====== Data provided ======

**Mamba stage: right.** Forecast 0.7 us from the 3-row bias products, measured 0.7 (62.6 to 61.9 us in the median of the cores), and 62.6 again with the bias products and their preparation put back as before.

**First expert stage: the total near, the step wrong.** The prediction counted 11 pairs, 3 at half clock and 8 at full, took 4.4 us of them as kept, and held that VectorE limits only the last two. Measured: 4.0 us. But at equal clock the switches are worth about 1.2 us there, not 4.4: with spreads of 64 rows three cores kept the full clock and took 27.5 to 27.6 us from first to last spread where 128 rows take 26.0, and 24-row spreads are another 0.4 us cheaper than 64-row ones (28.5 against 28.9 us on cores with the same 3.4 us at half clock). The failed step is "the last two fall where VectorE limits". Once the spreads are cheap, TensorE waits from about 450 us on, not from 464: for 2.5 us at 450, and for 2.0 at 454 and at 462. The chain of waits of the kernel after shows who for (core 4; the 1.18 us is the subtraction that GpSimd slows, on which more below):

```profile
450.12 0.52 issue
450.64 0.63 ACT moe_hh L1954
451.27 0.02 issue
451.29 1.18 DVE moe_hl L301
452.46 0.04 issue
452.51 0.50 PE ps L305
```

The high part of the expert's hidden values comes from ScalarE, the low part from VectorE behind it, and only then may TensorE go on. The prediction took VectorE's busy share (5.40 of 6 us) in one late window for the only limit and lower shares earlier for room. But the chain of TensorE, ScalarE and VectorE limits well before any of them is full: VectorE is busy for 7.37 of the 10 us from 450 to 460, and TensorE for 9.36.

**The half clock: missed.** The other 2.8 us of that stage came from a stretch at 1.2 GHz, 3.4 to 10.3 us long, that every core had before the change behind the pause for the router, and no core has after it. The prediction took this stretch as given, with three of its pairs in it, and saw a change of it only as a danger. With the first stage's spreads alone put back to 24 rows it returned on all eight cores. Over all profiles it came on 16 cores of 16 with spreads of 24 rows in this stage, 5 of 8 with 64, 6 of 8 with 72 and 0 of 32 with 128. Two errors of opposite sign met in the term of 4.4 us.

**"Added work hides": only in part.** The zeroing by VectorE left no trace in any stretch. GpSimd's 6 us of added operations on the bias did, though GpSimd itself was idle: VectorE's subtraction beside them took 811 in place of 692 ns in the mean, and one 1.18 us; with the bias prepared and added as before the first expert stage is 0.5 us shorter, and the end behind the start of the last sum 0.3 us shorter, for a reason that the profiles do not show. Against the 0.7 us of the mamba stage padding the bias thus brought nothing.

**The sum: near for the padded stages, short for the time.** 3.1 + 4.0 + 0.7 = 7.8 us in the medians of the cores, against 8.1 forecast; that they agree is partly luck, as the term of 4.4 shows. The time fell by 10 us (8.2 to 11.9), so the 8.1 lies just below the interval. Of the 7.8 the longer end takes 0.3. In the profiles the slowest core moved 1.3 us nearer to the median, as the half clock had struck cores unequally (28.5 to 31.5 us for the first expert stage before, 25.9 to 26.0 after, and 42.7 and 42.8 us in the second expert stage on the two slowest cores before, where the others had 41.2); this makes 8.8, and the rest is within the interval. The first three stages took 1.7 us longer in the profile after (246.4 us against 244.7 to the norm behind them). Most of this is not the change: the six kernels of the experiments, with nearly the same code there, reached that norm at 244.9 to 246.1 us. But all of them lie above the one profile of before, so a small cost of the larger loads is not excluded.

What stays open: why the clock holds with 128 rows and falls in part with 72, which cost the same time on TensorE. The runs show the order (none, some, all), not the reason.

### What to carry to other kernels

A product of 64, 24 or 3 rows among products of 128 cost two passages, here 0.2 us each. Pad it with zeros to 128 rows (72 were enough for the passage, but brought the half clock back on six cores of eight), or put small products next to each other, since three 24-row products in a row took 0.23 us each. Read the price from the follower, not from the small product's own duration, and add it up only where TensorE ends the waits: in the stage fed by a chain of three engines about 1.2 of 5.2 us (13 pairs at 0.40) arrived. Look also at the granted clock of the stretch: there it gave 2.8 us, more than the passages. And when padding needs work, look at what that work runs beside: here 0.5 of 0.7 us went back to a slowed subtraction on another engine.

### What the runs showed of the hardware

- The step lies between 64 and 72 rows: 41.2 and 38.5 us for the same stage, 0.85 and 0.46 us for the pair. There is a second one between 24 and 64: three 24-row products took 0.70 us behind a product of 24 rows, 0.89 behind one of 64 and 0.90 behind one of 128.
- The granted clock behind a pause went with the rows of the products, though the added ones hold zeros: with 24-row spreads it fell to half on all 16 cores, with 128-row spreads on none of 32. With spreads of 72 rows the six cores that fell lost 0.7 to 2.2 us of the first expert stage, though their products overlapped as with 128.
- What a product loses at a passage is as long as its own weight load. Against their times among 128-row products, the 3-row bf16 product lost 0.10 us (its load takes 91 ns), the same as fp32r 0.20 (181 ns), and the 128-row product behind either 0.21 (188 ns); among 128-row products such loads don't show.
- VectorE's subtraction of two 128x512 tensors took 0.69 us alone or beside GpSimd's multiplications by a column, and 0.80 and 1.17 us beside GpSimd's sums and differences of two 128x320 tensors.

======

_About this task_
Set down only the lines from the line with "- The step lies" through the last line of the data above, keeping both the first and the last.

_Response to this task_
- The step lies between 64 and 72 rows: 41.2 and 38.5 us for the same stage, 0.85 and 0.46 us for the pair. There is a second one between 24 and 64: three 24-row products took 0.70 us behind a product of 24 rows, 0.89 behind one of 64 and 0.90 behind one of 128.
- The granted clock behind a pause went with the rows of the products, though the added ones hold zeros: with 24-row spreads it fell to half on all 16 cores, with 128-row spreads on none of 32. With spreads of 72 rows the six cores that fell lost 0.7 to 2.2 us of the first expert stage, though their products overlapped as with 128.
- What a product loses at a passage is as long as its own weight load. Against their times among 128-row products, the 3-row bf16 product lost 0.10 us (its load takes 91 ns), the same as fp32r 0.20 (181 ns), and the 128-row product behind either 0.21 (188 ns); among 128-row products such loads don't show.
- VectorE's subtraction of two 128x512 tensors took 0.69 us alone or beside GpSimd's multiplications by a column, and 0.80 and 1.17 us beside GpSimd's sums and differences of two 128x320 tensors.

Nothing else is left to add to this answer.